11. Il résulte de tout ce qui précède que, sans qu'il soit besoin d'examiner les autres moyens de la requête, Mme A... est seulement fondée à soutenir que c'est à tort que, par le jugement attaqué, le tribunal administratif d'Orléans a rejeté sa demande tendant à l'annulation de la décision du 6 février 2023 l'obligeant à quitter le territoire français dans un délai de trente jours à destination de son pays d'origine.
Sur les conclusions à fin d'injonction :
12. L'annulation de la décision portant obligation de quitter le territoire français implique uniquement d'enjoindre au préfet d'Indre-et-Loire de procéder au réexamen de la situation de la requérante dans un délai de trois mois suivant la notification du présent arrêt, en saisissant le collège des médecins de l'Office français de l'immigration et de l'intégration pour avis si l'état de santé de la requérante nécessite toujours des soins, et de munir l'intéressée d'une autorisation provisoire de séjour dans cette attente. Il n'y a pas lieu d'assortir cette injonction d'une astreinte.
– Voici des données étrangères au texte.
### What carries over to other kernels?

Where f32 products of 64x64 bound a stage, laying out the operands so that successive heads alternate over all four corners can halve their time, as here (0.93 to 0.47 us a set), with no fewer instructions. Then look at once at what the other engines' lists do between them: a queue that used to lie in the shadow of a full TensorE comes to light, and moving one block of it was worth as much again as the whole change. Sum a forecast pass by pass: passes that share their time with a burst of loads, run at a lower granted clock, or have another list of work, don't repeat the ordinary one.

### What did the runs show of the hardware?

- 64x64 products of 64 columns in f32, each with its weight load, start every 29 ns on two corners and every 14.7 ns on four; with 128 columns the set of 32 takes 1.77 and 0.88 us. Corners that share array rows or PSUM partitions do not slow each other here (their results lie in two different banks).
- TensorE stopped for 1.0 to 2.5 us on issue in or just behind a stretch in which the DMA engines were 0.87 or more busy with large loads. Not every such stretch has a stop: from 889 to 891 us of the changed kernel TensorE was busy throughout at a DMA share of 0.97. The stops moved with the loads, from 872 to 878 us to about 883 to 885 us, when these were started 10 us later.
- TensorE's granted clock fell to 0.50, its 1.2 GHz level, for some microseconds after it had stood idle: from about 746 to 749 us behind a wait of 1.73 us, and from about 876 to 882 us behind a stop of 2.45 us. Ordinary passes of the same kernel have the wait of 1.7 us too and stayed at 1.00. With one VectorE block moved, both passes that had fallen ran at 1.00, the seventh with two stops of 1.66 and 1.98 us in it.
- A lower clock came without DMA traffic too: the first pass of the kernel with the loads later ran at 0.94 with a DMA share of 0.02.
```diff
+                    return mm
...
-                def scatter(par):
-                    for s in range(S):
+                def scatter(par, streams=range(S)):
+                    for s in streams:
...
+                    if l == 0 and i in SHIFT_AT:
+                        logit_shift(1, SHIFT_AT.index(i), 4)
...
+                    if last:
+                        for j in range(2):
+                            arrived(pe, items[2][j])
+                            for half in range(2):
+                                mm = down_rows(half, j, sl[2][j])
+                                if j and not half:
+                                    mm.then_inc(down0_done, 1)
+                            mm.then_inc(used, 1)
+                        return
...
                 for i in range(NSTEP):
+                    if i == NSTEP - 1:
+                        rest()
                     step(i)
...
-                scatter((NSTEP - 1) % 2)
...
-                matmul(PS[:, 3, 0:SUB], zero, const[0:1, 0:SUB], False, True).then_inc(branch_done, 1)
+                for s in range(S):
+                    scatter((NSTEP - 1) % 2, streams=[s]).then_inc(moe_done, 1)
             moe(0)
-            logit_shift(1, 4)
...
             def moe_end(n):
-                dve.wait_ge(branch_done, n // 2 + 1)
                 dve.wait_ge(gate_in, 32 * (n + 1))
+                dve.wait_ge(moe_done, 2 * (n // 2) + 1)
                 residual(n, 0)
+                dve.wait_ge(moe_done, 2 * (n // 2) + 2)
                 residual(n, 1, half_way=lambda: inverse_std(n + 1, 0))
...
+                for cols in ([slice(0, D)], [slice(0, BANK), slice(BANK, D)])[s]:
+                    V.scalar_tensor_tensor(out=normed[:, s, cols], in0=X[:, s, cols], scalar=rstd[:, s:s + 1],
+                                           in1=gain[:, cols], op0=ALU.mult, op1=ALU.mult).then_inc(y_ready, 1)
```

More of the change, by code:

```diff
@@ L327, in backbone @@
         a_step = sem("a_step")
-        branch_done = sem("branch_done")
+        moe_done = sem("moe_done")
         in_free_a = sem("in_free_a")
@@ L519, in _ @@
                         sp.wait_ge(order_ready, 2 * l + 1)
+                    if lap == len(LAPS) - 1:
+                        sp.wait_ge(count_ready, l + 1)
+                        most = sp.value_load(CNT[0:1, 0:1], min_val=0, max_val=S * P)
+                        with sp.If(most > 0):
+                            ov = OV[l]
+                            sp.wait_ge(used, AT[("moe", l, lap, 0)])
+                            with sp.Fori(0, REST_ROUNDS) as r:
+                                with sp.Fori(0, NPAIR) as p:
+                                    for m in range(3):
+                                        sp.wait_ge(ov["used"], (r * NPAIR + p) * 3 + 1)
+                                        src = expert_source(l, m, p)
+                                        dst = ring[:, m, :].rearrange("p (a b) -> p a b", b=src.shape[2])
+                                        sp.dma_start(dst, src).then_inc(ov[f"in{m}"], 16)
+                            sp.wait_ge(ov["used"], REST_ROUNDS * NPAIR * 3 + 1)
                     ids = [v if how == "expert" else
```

Sur les frais de la présente instance :
13. Dans les circonstances de l'espèce, il n'y a pas lieu de mettre à la charge de l'Etat la somme que Mme A... sollicite au bénéfice de son conseil en application de l'article L. 761-1 du code de justice administrative et de l'article 37 de la loi du 10 juillet 1991.
DÉCIDE :
Article 1er : L'arrêté du 6 février 2023 du préfet d'Indre-et-Loire est annulé en tant qu'il fait obligation à Mme A... de quitter le territoire français dans un délai de trente jours à destination de son pays d'origine.
Article 2 : Il est enjoint au préfet d'Indre-et-Loire de procéder au réexamen de la situation de Mme A..., en saisissant le collège des médecins de l'Office français de l'immigration et de l'intégration pour avis si l'état de santé de la requérante nécessite toujours des soins, dans un délai de trois mois suivant la notification du présent arrêt et de munir l'intéressée d'une autorisation provisoire de séjour dans cette attente.
Article 3 : Le jugement n° 2300601 du 23 novembre 2023 du tribunal administratif d'Orléans est réformé en ce qu'il a de contraire au présent arrêt.
Article 4 : Le surplus des conclusions de la requête est rejeté.
Article 5 : Le présent arrêt sera notifié à Mme B... A..., au ministre de l'intérieur et au préfet d'Indre-et-Loire.
Délibéré après l'audience du 5 décembre 2024, à laquelle siégeaient :
Mme Signerin-Icre, présidente,
M. Camenen, président assesseur,
Mme Florent, première conseillère.
Rendu public par mise à disposition au greffe le 19 décembre 2024.
La rapporteure,
J. FLORENTLa présidente,
C. SIGNERIN-ICRE
La greffière,
V. MALAGOLI
La République mande et ordonne au ministre de l'intérieur en ce qui le concerne ou à tous commissaires de justice à ce requis en ce qui concerne les voies de droit commun, contre les parties privées, de pourvoir à l'exécution de la présente décision.